● WHAT NEEDS TO BE DONE
Lines in which "ExitStack" appears should be pulled from the data below.

● EXERCISE INPUTS
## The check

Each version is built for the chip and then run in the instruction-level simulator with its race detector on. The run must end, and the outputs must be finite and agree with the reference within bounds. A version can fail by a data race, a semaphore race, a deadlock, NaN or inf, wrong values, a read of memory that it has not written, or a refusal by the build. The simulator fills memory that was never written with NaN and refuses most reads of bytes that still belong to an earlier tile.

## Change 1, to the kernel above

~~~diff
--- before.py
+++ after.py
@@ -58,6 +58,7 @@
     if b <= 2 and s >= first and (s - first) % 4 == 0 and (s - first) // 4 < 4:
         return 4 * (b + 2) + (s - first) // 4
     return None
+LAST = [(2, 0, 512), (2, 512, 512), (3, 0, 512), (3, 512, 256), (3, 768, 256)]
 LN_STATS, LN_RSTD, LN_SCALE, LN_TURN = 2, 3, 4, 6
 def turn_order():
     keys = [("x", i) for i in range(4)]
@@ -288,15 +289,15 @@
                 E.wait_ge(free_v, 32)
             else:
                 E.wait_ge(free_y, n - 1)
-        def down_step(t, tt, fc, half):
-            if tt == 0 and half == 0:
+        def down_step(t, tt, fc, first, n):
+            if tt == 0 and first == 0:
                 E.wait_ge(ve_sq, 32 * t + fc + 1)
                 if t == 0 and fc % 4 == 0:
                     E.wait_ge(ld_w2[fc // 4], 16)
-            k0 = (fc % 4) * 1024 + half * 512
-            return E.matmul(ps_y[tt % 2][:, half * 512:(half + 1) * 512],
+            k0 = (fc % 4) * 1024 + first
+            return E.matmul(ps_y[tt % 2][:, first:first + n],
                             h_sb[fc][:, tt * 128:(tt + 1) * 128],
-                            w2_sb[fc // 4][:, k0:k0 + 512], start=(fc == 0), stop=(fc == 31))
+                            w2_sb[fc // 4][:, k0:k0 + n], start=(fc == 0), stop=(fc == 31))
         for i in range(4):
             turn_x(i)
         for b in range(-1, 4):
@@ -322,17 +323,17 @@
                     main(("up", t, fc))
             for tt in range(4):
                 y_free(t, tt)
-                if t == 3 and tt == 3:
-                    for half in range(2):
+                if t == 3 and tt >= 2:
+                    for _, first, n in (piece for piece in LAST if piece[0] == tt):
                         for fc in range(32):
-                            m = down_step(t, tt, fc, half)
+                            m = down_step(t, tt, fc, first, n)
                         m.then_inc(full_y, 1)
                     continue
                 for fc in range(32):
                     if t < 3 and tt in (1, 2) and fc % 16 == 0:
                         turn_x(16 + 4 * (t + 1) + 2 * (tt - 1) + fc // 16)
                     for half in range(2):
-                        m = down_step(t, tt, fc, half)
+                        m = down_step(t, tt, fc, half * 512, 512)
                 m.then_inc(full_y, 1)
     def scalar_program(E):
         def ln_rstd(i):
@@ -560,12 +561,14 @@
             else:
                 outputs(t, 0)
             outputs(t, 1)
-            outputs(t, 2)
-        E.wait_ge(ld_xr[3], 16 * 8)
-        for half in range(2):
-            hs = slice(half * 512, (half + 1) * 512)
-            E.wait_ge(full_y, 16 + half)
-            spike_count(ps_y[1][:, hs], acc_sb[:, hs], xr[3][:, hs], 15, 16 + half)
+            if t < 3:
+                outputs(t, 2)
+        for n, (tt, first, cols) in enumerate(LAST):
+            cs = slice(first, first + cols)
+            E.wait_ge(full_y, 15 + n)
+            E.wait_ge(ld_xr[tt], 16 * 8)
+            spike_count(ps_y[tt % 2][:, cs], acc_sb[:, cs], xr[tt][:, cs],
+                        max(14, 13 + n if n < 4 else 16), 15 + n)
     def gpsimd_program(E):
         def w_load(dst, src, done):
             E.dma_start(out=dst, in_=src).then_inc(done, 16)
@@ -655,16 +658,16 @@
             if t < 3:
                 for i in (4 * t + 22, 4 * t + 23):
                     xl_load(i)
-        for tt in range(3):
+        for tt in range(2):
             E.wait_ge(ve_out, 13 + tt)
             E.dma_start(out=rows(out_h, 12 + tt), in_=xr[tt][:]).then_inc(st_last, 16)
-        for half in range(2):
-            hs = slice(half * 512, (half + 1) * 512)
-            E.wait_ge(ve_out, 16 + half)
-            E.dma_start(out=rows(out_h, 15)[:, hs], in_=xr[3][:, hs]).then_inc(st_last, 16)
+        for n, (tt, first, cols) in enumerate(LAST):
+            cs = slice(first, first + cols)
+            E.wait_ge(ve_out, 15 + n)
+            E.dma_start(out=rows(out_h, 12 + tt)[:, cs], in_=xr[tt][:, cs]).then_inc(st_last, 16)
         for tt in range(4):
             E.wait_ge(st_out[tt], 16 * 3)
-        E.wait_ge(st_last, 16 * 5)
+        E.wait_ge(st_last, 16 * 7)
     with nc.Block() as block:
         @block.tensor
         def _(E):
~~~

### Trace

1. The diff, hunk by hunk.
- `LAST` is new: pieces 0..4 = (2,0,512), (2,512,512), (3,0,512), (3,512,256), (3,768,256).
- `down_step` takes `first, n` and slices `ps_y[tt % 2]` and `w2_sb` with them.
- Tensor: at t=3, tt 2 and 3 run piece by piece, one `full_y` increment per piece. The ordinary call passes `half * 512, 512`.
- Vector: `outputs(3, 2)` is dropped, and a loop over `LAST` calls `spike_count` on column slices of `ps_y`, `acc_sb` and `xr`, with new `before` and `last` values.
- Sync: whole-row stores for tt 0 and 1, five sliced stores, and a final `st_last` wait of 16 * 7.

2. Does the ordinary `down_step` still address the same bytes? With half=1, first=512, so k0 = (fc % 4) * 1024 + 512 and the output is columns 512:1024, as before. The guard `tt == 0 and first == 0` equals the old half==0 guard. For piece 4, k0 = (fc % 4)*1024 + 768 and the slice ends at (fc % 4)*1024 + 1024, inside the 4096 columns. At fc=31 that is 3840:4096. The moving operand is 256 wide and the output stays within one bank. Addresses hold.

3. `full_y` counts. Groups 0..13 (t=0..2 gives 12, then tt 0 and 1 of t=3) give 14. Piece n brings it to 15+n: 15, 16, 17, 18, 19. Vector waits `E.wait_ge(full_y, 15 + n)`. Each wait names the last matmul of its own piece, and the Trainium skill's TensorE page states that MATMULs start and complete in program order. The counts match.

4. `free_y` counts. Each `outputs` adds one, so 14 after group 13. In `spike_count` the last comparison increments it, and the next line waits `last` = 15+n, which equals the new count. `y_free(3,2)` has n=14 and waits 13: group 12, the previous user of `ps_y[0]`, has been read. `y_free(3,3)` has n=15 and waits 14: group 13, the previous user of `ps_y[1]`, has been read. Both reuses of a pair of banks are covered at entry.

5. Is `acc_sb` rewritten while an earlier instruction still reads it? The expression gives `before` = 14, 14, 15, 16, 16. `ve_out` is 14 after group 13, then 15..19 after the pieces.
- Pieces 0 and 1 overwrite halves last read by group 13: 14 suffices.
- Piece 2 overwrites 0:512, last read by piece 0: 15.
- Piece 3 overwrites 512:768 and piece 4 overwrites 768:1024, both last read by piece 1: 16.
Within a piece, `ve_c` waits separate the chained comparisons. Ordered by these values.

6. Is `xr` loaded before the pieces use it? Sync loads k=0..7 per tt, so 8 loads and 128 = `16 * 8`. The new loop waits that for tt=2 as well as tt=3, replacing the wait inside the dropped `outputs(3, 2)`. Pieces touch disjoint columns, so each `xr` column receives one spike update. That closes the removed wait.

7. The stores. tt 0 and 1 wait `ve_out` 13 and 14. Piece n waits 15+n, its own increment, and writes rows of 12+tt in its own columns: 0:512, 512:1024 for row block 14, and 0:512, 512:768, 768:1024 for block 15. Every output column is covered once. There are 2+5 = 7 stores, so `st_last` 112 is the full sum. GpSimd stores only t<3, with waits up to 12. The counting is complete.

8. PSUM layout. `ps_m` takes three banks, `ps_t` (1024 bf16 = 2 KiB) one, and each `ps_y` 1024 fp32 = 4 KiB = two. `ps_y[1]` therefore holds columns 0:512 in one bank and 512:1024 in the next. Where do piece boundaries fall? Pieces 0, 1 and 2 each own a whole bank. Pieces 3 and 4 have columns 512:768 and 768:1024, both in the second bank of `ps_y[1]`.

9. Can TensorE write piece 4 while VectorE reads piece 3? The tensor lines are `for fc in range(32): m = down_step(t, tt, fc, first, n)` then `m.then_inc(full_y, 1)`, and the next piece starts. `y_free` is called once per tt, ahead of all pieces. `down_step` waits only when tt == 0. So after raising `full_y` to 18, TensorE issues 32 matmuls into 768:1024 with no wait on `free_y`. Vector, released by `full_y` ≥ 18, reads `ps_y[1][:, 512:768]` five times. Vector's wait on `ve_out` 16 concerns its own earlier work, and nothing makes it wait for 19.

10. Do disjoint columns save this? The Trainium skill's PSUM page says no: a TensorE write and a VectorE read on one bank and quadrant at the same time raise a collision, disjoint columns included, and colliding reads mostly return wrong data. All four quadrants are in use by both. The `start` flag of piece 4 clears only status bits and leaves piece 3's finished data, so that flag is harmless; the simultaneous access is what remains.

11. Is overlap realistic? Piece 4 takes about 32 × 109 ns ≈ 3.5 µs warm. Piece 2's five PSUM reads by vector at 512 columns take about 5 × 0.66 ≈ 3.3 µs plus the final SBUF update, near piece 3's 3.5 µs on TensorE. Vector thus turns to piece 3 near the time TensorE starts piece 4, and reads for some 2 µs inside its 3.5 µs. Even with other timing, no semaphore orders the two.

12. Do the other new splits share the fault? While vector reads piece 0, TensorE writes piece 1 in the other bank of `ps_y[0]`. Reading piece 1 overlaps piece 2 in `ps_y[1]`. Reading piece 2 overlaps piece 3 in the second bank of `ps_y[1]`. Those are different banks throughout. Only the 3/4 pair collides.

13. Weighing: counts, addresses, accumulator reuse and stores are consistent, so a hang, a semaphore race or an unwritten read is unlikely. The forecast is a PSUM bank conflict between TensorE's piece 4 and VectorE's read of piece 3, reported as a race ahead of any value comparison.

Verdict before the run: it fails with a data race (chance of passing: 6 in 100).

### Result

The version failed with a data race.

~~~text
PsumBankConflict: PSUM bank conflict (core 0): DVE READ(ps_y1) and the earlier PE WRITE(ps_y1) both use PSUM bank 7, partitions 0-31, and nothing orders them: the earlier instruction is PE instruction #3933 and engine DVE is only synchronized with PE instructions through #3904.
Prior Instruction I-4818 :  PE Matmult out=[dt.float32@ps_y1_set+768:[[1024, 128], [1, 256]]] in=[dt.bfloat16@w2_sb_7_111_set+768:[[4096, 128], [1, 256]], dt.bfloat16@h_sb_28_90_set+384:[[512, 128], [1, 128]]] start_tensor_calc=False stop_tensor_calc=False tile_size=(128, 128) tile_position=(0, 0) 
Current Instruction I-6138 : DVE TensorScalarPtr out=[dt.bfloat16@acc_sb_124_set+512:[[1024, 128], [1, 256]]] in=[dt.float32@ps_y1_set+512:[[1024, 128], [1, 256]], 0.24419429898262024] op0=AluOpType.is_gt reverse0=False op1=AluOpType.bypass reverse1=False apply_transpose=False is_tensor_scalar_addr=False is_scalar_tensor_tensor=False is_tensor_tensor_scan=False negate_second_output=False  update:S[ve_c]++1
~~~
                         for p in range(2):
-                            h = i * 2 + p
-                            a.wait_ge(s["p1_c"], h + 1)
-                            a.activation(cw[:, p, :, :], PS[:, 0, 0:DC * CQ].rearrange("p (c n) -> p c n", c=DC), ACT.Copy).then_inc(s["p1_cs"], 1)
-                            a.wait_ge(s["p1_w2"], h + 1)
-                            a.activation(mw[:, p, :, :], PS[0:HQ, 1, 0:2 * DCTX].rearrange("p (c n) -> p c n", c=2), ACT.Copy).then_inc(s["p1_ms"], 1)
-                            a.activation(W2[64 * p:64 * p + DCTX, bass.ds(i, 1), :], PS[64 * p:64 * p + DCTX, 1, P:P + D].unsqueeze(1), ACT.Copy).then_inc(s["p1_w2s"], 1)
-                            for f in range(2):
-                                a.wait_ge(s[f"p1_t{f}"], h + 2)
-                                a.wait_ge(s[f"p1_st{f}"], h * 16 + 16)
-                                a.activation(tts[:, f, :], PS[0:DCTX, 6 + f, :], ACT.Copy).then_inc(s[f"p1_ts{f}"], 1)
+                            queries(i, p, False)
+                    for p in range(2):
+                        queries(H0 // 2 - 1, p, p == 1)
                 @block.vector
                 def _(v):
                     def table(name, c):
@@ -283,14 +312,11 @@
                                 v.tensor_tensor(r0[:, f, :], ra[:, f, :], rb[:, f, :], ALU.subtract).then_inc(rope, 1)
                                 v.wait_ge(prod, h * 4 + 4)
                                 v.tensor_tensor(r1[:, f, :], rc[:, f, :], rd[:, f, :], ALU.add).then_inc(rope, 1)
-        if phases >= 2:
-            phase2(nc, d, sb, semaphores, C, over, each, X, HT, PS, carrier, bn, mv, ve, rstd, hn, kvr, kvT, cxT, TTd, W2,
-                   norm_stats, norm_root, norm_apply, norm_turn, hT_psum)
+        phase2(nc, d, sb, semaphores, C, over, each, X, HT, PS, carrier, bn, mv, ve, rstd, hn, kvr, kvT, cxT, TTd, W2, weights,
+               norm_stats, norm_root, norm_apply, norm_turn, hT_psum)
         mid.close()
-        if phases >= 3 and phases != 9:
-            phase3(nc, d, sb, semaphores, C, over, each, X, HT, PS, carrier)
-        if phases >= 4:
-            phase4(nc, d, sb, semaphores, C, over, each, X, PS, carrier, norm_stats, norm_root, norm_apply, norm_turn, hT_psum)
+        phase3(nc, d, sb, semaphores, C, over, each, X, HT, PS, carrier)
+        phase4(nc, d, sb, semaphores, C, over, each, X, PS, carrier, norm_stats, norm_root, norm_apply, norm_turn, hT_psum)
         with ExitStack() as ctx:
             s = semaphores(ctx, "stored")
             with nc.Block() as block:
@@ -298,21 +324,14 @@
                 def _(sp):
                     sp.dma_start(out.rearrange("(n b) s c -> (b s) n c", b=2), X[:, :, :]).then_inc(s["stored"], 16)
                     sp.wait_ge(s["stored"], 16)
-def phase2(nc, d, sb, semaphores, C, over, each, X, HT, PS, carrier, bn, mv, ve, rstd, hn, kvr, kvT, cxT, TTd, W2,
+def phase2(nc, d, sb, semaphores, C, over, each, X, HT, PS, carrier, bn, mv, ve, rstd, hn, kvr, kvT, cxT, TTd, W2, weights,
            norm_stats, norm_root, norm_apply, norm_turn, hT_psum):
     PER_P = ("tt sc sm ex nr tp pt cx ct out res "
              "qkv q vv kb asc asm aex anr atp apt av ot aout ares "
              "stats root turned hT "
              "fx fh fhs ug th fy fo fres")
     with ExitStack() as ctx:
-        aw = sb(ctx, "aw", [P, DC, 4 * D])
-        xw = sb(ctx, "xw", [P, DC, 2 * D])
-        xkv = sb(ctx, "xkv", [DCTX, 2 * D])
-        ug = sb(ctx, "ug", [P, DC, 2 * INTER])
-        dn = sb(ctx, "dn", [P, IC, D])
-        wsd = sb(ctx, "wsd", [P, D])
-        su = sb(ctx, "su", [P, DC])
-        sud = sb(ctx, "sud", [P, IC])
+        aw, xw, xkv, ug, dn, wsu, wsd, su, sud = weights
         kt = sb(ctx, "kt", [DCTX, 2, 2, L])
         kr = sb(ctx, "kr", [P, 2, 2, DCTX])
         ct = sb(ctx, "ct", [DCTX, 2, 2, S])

● SOLUTION TO THIS TASK
         with ExitStack() as ctx:
     with ExitStack() as ctx:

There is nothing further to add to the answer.